ChatGPT first announced its advanced Voice Mode back in May during its Spring Update, and it’s been rather quiet on the rollout. But in a new post on X (formerly Twitter), OpenAI has delivered an update on the situation, indicating when it will finally become available more broadly.
According to the announcement, an official rollout won’t happen until “this fall,” clarifying that “exact timelines depend on meeting our high safety and reliability bar.”
A smaller alpha release, however, will come in late July. The post admits that it’s coming a bit late, stating: “We had planned to start rolling this out in alpha to a small group of ChatGPT Plus users in late June, but need one more month to reach our bar to launch.”
We're sharing an update on the advanced Voice Mode we demoed during our Spring Update, which we remain very excited about:
We had planned to start rolling this out in alpha to a small group of ChatGPT Plus users in late June, but need one more month to reach our bar to launch.…
— OpenAI (@OpenAI) June 25, 2024
Some will be disappointed to hear that the delay is official, especially since it was supposed to roll out “in the coming weeks,” as was stated in May. One X user was upset that OpenAI teased people into signing up for the paid ChatGPT Plus subscription, despite the fact that it’s taken months to roll out the feature. Even so, an official acknowledgment is always appreciated for those desperately waiting.

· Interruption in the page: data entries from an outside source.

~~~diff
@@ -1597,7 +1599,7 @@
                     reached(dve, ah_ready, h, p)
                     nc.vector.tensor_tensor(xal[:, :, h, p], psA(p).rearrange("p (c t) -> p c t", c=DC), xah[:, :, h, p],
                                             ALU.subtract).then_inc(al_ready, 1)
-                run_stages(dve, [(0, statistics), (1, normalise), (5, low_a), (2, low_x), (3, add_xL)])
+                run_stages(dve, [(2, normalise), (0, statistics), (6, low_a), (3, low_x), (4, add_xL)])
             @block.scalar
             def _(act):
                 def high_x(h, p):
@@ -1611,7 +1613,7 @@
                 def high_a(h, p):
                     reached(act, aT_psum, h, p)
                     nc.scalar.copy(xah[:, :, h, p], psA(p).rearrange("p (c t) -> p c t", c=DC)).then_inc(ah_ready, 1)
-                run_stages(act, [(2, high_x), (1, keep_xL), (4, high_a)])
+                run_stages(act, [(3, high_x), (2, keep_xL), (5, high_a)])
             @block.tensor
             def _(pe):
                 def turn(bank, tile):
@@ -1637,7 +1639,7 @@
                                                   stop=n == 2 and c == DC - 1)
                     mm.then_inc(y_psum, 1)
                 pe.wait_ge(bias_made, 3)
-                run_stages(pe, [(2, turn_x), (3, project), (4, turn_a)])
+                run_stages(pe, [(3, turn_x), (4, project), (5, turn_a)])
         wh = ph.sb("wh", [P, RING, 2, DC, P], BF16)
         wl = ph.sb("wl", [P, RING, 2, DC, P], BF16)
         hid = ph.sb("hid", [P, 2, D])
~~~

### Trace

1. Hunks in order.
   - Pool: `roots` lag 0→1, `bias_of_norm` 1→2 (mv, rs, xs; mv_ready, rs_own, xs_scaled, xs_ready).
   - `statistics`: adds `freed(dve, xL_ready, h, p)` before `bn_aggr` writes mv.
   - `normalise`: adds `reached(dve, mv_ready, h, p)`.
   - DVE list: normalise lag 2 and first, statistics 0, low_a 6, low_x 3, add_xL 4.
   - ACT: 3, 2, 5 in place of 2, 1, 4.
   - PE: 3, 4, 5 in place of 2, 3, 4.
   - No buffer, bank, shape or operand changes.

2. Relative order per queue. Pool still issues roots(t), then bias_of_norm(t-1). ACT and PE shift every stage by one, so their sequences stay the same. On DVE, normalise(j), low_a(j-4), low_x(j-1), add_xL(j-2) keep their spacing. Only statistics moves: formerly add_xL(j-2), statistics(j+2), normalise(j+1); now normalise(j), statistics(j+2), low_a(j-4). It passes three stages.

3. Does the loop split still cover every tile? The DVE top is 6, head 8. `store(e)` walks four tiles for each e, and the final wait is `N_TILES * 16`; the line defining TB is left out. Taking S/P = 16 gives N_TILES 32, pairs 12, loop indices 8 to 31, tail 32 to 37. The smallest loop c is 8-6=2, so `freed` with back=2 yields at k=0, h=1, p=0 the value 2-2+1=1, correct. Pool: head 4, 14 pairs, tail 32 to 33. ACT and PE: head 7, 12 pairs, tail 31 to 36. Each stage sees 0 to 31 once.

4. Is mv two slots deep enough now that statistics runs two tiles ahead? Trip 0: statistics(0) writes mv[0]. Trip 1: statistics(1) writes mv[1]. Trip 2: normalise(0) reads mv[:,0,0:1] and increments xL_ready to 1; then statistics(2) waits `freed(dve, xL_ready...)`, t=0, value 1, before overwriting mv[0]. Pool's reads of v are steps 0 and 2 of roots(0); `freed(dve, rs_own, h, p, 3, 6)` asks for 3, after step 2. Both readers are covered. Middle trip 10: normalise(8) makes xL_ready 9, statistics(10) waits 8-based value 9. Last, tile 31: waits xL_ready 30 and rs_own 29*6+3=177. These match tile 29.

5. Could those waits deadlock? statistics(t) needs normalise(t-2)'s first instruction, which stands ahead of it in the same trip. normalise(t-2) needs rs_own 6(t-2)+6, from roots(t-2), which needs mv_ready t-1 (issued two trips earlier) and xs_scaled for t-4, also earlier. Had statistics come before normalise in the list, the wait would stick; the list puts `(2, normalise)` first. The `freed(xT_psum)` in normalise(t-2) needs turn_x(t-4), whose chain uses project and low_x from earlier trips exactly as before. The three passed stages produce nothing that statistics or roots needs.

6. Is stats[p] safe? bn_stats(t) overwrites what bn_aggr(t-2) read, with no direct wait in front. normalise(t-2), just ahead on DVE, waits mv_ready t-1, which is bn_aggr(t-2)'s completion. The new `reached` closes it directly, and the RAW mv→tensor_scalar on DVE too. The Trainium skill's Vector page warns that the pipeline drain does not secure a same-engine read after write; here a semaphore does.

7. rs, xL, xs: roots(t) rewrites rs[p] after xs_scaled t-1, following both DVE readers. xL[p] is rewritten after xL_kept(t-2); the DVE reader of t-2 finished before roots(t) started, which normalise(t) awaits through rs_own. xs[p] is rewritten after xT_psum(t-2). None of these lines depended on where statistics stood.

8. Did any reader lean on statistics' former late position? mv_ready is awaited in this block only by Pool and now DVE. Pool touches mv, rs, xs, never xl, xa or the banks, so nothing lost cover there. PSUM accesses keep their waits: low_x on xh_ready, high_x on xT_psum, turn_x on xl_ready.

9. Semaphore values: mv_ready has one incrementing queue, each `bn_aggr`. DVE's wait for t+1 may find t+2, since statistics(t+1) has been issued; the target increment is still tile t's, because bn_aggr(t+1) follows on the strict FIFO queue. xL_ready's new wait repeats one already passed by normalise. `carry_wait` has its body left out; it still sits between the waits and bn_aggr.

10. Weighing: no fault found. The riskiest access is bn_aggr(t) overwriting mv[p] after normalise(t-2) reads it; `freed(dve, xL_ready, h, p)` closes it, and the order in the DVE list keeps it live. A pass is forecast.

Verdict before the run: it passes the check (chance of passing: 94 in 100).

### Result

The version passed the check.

In the meantime, the post specifies that OpenAI is continuing to make improvements to the overall system: “For example, we’re improving the model’s ability to detect and refuse certain content. We’re also working on improving the user experience and preparing our infrastructure to scale to millions while maintaining real-time responses. We are also working on rolling out the new video and screen sharing capabilities we demoed separately, and will keep you posted on that timeline.”
The advanced Voice Mode made quite an impression when it was revealed in May, showcasing a latency-free, human-like response time — complete with emotions such as laughing. The demo even allowed the user to cut the AI off mid-sentence, while retaining continuity in the conversation.